Dane just nodded. “Arm feels better. All I am is depressed. Captain DeLoach seemed fine, then he was laughing so hard I thought he’d choke on his own breath, then he was just gone, asleep, making light little snores like women make.”

“I don’t snore,” Nick said. “You’ve slept close enough to me to know I don’t snore.”

Everyone turned to stare at her.

“Bite me,” Nick said to everyone in general, and stalked off to the Taurus.

The phone rang in Dane’s Holiday Inn room at ten o’clock that night.

“Yeah?”

“Dane, Savich here. Captain DeLoach—no, don’t worry, he isn’t dead, but he fired a gun at someone.

Maybe it was Weldon, but nobody knows. When the staff got into Captain DeLoach’s room, he was on the floor, unconscious, the gun beside him, and there was a big hole in the wall just behind that small sofa.

The glass sliding doors weren’t locked but they usually aren’t, so that doesn’t necessarily mean anything.”

“Is Captain DeLoach going to make it?” Dane asked.

“I think so,” Savich said. “I couldn’t get exact information about his condition, only just what I told you.

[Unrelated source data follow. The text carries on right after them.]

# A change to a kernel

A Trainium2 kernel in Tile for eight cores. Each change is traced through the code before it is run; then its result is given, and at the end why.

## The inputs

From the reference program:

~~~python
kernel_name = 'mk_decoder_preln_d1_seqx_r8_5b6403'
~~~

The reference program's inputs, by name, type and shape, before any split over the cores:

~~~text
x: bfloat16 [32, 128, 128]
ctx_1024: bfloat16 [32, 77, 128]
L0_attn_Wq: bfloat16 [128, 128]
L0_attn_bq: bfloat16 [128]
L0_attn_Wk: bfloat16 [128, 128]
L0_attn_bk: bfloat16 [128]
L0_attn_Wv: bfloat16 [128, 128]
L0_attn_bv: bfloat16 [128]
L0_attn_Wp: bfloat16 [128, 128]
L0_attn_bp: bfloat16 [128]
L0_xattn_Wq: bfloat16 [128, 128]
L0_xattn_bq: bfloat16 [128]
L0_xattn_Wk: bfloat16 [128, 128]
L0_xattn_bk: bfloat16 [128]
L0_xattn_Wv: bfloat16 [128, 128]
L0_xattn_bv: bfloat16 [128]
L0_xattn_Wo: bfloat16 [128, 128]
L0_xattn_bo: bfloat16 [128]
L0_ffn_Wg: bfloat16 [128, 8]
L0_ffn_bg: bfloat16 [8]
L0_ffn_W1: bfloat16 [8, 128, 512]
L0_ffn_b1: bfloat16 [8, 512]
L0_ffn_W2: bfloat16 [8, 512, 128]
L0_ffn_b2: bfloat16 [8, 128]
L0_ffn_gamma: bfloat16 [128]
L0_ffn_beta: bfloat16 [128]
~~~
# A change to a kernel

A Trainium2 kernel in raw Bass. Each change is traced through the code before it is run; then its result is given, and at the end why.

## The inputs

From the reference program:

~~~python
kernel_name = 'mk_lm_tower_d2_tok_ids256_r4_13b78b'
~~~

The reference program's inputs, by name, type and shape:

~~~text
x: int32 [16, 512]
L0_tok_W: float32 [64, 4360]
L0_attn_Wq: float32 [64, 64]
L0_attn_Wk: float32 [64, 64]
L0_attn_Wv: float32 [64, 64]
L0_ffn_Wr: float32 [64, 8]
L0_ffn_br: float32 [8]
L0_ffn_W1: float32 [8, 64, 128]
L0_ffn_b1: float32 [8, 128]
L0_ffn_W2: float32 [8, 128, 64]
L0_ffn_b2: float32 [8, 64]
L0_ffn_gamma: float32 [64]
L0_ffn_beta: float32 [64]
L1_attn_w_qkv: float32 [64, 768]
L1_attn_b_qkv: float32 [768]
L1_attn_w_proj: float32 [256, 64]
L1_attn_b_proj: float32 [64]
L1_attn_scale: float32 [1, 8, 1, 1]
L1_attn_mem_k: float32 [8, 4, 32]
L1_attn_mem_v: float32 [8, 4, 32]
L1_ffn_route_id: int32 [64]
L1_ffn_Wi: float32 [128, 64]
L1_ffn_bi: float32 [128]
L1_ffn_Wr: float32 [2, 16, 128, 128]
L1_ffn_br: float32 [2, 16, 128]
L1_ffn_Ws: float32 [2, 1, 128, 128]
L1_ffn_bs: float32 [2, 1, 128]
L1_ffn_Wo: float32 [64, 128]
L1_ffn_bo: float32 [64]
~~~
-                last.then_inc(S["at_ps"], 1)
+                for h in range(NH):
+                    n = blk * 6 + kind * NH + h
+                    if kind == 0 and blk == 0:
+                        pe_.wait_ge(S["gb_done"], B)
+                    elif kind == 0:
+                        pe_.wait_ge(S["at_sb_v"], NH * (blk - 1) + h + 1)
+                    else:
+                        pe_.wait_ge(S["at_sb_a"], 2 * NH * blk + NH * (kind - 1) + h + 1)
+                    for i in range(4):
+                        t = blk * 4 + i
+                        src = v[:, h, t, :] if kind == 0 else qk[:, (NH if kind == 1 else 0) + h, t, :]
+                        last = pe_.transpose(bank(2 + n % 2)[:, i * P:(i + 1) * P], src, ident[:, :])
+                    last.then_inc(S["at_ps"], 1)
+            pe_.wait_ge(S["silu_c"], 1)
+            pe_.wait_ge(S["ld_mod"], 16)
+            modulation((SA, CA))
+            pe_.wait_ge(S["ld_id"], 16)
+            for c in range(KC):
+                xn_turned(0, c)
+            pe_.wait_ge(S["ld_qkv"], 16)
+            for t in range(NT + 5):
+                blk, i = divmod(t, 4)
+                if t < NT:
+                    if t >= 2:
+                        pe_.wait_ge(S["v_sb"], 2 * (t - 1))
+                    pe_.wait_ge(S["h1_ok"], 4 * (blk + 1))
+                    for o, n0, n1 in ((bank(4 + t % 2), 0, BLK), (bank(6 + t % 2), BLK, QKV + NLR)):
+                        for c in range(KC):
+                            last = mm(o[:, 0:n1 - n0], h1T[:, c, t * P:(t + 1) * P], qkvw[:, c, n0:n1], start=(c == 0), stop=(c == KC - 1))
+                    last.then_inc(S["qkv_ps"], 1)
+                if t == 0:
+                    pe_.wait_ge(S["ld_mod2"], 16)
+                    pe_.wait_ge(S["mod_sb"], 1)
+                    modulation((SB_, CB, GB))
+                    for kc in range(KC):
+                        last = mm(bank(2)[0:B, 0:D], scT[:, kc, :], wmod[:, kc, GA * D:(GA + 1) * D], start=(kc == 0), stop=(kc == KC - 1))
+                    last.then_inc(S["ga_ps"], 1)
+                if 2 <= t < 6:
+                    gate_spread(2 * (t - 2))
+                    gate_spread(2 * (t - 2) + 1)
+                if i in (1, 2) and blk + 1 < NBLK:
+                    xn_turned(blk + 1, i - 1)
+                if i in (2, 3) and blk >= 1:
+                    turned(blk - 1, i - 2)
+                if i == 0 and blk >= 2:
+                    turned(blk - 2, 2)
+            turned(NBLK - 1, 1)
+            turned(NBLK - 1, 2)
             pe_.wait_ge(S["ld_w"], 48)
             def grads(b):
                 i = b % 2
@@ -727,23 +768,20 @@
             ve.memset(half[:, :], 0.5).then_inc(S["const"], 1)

The people there are on top of it. We’ll go out there tomorrow.”

“What about the two cops Detective Flynn had out there covering Captain DeLoach’s room?”

“They didn’t see a thing. Didn’t hear a thing until the shot.”

Dane cursed again, real low so Savich wouldn’t hear him. “He’s our only lead, Savich.”

“Maybe not. Now, get a good night’s sleep. Sherlock says to tell you that tomorrow you’ll be ready to rock and roll again.”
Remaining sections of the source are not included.